Целая ночь свободы! Телефон затих. Он вообще редко звонит с того воскресного вечера. Город не осмеливается нарушить мой покой. Маклинцы пекутся о моем здоровье. Они знают, как тяжко мне пришлось. Да и врач ли я еще? Имеет ли право поселившийся во мне новый человек на это звание? Город перестал доверять мне. Он не признает во мне больше доктора Алена Дюбуа. Я тоже. И тут мы почти единодушны. Мне не слишком нравится мое новое «я», но избавиться от него я не в состоянии.
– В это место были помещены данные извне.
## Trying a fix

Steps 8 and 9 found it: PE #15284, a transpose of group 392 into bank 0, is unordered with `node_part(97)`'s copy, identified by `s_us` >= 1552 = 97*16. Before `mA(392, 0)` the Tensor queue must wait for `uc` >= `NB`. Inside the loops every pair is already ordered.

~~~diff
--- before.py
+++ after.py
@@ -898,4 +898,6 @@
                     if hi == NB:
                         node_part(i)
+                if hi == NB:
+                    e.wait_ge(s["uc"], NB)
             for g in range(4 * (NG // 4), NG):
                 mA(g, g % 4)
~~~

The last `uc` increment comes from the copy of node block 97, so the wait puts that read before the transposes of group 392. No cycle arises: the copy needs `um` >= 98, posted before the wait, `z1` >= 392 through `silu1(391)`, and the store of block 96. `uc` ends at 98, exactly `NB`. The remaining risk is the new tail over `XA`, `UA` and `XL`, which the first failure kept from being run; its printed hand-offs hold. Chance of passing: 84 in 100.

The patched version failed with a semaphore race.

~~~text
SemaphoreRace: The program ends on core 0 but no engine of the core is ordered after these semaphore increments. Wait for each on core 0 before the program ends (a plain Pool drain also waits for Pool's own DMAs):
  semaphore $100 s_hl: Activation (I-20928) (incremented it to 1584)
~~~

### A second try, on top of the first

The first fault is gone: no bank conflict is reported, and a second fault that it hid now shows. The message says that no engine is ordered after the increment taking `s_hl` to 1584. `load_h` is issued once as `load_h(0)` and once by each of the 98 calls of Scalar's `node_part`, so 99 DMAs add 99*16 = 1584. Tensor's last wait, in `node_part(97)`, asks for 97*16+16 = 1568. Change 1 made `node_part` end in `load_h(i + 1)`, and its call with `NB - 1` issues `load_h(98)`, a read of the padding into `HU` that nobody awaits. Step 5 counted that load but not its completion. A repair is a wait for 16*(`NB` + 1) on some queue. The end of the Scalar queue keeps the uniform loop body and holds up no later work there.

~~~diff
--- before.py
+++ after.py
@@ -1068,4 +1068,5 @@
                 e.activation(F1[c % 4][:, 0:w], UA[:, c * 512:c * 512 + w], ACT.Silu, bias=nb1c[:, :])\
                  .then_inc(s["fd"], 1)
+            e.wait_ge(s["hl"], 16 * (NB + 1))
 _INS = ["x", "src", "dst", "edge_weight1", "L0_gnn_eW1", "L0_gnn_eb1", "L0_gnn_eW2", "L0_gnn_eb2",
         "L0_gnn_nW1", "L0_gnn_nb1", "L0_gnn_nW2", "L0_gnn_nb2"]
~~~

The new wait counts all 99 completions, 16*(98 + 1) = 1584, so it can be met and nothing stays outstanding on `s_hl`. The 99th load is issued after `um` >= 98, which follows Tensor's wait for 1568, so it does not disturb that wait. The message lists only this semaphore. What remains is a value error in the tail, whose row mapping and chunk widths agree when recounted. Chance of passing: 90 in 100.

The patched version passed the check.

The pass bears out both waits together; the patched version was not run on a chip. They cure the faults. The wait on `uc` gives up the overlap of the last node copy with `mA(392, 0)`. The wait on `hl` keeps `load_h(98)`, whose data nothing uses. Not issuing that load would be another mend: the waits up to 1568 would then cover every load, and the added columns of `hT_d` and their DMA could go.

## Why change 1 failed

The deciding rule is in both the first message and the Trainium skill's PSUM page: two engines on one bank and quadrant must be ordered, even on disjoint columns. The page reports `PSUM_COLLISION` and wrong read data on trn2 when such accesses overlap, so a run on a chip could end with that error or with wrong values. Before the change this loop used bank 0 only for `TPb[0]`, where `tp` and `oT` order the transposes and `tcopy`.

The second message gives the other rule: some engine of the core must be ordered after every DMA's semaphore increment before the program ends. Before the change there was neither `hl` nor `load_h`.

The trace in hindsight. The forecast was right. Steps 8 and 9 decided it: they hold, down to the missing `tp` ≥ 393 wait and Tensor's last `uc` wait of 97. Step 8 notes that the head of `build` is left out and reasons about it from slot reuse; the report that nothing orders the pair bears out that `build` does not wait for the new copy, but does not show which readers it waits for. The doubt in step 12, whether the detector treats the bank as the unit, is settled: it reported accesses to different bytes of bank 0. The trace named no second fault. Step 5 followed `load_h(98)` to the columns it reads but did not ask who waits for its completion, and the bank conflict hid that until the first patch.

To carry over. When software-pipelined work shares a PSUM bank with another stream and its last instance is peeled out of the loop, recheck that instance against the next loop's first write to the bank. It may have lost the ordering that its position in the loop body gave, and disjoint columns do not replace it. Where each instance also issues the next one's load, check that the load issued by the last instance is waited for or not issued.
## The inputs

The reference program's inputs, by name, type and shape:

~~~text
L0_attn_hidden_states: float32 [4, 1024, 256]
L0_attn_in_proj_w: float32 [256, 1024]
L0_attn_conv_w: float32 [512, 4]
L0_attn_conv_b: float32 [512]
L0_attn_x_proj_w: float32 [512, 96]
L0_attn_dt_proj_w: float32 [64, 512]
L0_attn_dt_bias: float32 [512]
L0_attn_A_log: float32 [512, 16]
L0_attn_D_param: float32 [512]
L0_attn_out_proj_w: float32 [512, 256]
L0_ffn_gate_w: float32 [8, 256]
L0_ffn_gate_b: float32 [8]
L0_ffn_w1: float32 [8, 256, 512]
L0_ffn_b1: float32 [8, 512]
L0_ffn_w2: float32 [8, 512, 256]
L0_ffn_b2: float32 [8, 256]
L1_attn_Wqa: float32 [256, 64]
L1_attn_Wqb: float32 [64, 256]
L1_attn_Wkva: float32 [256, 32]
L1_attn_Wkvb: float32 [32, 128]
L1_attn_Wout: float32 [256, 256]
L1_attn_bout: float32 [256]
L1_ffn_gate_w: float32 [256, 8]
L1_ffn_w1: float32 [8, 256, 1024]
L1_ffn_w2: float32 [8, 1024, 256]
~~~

Придется мне его терпеть. Этот человек зарабатывает мало, а тратит чрезвычайно много, и ему это безразлично. Артюр Прево предоставил ему очень выгодные условия. Так что он как-нибудь выкрутится. Но разве имеет все это значение сейчас, в предвкушении безмятежной ночи, которую в любую минуту могут нарушить неожиданные события? У меня нет абсолютно никаких дел — просто не верится, чтобы мне не нашлось применения. Неужели для меня не сыщется хотя бы крохотная роль в каком-нибудь эпизоде?
Тереза зовет меня в столовую. Стол накрыт, и она ждет от меня восторгов. Сервировка не отличается ни изысканностью, ни богатством, но Тереза изощрялась как могла, чтобы создать подобие роскоши. Блюда из накладного серебра; такие же ножи и вилки; новые, еще ни разу не использованные тарелки в цветочек; две красные свечи; еловые ветки в вазе и прозрачные бокалы под хрусталь, которые, видимо, должны создавать иллюзию блеска. Тереза считает, что хорошо — это значит много. Я неуверенно выражаю восхищение. Она не дурочка и в ответ столь же неуверенно благодарит меня улыбкой.
Перед тем как проститься, я длю ей немного денег в конверте. У меня не хватает воображения на более оригинальный подарок. Она целует меня в щеку, как благовоспитанная девочка. Счастье не делает ее эгоисткой.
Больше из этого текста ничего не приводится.